The regular and (weakly) singular stress and displacement distributions derived as closed form solutions for classical elastic and plastic problems, both in quasi-static and dynamic regimes, are used as interpolation functions.
The elastic stress distribution in the cruciform plate shown in figure 10 is obtained using the Chebyshev polynomials present in Michell's solution for 2-D elastostatic stress functions. The stress hybrid-Trefftz formulation is implemented on a single, non-convex element.
Weakly singular stress functions are used to model the concentration of stresses.
The illustration in figure 11 represents the stress pattern obtained in the simulation of the elastic response of a cracked plate when a relatively coarse finite element mesh is used; less than 200 degrees of freedom are sufficient to generate an accurate solution. The stress intensity factors are directly computed as they represent the weights of the crack functions explicitly enforced in the approximation of the stress field.
As in the previous illustrations, the distributions represented in figure 11 are directly obtained from the computed stress values. Stress smoothing is not applied.
This technique is applied in the analysis of soil-structure interaction problems relevant in the design of dams and of piling foundations.
The finite element mesh used to model the structure is coupled with the boundary element mesh adopted in the representation of the response of the foundation.
A second area of research in the boundary element method is the development of p-, h- and hp- hierarchical adaptive to improve the numerical solution of singular and non-singular problems. Numerical testing is performed on potential problems and 2-D elastostatic problems.

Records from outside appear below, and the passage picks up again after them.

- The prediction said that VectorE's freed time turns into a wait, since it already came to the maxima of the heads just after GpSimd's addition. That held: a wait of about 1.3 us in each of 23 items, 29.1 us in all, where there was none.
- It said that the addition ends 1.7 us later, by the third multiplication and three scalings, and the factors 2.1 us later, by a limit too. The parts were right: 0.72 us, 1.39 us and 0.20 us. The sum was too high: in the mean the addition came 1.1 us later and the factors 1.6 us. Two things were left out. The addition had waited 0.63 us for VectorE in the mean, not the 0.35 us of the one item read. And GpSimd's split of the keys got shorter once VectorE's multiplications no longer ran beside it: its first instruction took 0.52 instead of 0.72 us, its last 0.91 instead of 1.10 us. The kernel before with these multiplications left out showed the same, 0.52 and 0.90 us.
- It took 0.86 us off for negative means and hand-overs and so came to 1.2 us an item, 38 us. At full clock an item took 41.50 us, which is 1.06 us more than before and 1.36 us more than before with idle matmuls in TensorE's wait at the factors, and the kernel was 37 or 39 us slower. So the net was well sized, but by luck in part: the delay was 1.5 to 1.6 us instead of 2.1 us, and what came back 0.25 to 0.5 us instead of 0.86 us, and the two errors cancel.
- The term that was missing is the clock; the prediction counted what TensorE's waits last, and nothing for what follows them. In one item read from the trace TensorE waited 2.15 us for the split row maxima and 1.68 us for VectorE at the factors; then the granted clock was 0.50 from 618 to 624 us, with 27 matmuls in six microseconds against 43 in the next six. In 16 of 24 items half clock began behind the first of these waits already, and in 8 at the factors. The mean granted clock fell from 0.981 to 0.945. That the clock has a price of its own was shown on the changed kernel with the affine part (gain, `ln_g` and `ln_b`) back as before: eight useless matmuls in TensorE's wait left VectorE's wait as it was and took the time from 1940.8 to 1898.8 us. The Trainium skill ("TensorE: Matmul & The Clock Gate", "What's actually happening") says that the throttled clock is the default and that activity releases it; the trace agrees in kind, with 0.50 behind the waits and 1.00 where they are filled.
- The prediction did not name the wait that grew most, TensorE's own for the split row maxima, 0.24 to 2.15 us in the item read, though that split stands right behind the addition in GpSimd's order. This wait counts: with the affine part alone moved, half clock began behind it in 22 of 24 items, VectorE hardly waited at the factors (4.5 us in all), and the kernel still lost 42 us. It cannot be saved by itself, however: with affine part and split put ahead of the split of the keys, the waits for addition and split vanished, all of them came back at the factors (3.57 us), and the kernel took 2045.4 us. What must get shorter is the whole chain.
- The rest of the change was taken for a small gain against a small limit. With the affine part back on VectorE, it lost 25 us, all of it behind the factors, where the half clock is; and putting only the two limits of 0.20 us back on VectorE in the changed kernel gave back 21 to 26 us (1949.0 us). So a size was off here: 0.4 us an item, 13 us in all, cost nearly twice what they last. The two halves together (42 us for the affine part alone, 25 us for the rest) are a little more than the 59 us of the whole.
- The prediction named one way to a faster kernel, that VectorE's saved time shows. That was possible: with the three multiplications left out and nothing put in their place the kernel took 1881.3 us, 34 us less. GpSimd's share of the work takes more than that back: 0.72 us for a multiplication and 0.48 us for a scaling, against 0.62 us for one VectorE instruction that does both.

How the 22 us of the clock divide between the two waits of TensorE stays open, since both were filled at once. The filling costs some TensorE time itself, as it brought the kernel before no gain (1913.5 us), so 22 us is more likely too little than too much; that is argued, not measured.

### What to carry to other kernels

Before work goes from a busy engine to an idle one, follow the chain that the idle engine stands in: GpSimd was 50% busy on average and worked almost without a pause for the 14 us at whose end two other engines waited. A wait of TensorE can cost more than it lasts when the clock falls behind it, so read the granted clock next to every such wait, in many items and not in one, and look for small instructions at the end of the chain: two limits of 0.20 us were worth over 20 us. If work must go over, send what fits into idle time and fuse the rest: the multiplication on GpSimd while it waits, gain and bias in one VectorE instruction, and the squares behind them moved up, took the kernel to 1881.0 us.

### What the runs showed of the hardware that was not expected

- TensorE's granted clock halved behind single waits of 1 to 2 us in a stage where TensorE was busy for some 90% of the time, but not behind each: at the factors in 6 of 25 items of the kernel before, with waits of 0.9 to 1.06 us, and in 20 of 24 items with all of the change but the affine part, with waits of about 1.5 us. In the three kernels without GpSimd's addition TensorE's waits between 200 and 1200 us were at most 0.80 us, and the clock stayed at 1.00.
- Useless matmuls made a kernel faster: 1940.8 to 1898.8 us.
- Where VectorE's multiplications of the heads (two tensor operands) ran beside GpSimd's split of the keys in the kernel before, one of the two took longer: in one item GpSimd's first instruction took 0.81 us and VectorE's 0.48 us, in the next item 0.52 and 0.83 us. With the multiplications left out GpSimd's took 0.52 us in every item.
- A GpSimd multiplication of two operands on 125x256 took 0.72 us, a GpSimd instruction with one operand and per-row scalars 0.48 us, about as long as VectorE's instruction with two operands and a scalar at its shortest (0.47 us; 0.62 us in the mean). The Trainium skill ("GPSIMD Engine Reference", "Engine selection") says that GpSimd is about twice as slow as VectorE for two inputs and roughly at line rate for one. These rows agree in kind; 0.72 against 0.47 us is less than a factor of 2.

The exact and the initial mesh solutions for a potential problem are compared in figure 13 with the solution obtained with an adaptive procedure. To optimize the convergence rate, refinement is not uniformly distributed along the boundary but according to criteria established through the implementation of error indicators, which select the zones where the local error is larger.

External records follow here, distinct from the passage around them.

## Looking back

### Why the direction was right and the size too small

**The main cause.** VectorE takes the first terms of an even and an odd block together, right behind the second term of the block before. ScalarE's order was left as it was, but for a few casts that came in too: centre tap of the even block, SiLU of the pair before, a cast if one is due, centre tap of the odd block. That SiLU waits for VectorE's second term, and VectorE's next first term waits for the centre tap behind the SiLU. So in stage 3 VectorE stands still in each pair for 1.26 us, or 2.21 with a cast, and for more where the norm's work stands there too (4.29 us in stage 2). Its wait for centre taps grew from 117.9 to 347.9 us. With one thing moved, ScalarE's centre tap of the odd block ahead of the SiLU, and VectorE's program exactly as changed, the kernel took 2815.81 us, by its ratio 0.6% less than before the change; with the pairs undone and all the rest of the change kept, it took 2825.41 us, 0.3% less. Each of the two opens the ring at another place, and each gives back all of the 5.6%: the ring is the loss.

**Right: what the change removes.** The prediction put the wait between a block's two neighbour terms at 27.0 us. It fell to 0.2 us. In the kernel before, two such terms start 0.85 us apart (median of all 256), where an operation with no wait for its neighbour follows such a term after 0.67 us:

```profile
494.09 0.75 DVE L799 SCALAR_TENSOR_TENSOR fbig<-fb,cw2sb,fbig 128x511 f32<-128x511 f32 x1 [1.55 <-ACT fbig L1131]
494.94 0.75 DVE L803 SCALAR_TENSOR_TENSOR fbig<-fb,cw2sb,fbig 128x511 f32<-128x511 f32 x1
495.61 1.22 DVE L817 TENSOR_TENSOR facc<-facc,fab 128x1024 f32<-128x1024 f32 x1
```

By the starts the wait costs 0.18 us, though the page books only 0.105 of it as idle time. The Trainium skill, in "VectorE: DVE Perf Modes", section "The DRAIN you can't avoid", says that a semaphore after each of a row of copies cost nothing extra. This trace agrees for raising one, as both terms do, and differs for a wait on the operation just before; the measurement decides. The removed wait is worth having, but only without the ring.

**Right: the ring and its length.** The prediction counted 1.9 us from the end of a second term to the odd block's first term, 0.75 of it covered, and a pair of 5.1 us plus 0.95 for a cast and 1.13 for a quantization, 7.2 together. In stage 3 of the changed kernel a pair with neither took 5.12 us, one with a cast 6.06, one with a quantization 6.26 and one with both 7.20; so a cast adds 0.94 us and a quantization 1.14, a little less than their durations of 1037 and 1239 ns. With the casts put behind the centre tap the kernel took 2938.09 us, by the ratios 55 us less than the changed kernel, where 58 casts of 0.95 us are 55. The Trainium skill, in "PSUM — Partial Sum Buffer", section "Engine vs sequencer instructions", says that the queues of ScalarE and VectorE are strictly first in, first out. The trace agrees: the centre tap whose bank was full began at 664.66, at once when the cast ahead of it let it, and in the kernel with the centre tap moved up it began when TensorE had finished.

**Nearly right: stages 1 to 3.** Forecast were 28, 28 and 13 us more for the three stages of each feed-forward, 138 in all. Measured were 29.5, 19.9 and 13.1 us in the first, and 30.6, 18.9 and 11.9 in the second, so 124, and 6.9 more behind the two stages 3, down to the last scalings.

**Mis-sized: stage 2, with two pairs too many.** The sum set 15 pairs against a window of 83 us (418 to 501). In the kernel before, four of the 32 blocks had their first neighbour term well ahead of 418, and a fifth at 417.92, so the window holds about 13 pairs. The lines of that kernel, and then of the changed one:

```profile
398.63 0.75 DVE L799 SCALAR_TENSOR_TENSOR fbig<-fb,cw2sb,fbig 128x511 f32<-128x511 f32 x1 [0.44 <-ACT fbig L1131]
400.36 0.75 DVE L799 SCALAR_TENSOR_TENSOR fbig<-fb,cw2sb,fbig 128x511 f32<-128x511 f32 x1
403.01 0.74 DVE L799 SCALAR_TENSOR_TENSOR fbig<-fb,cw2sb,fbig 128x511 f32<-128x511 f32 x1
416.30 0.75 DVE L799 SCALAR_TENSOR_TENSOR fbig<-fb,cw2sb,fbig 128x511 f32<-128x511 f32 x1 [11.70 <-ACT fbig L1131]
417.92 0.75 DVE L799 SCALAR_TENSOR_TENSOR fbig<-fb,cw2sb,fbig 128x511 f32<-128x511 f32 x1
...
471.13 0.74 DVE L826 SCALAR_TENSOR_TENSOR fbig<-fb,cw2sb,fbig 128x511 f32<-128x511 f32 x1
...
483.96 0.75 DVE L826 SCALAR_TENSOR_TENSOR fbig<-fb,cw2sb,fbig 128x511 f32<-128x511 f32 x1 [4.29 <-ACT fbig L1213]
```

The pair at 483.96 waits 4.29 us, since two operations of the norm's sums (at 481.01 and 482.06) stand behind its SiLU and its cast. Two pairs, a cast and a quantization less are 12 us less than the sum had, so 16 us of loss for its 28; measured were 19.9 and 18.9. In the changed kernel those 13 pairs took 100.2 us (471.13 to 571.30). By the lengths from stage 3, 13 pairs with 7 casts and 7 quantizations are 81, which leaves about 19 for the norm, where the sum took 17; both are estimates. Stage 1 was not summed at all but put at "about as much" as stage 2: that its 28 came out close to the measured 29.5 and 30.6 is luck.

The analysis of linear elastic fracture mechanics is an area for which boundary element formulations are particularly suitable. The extension of these formulations for the analysis of elastoplastic fracture mechanics problems is being investigated.
An example of the work in progress is shown in figure 14. The predicted fatigue crack growth rates are obtained using an elastoplastic boundary element formulation derived to model the response of a standard aluminium alloy aircraft component previously prestressed to 80% of its yield stress.
The software for graphical representation has been illustrated throughout this presentation. Figure 15 shows a typical output of the finite mesh element generator being developed.
Figure 15: Boundary discretization and the interior points in a complex three dimensional domain.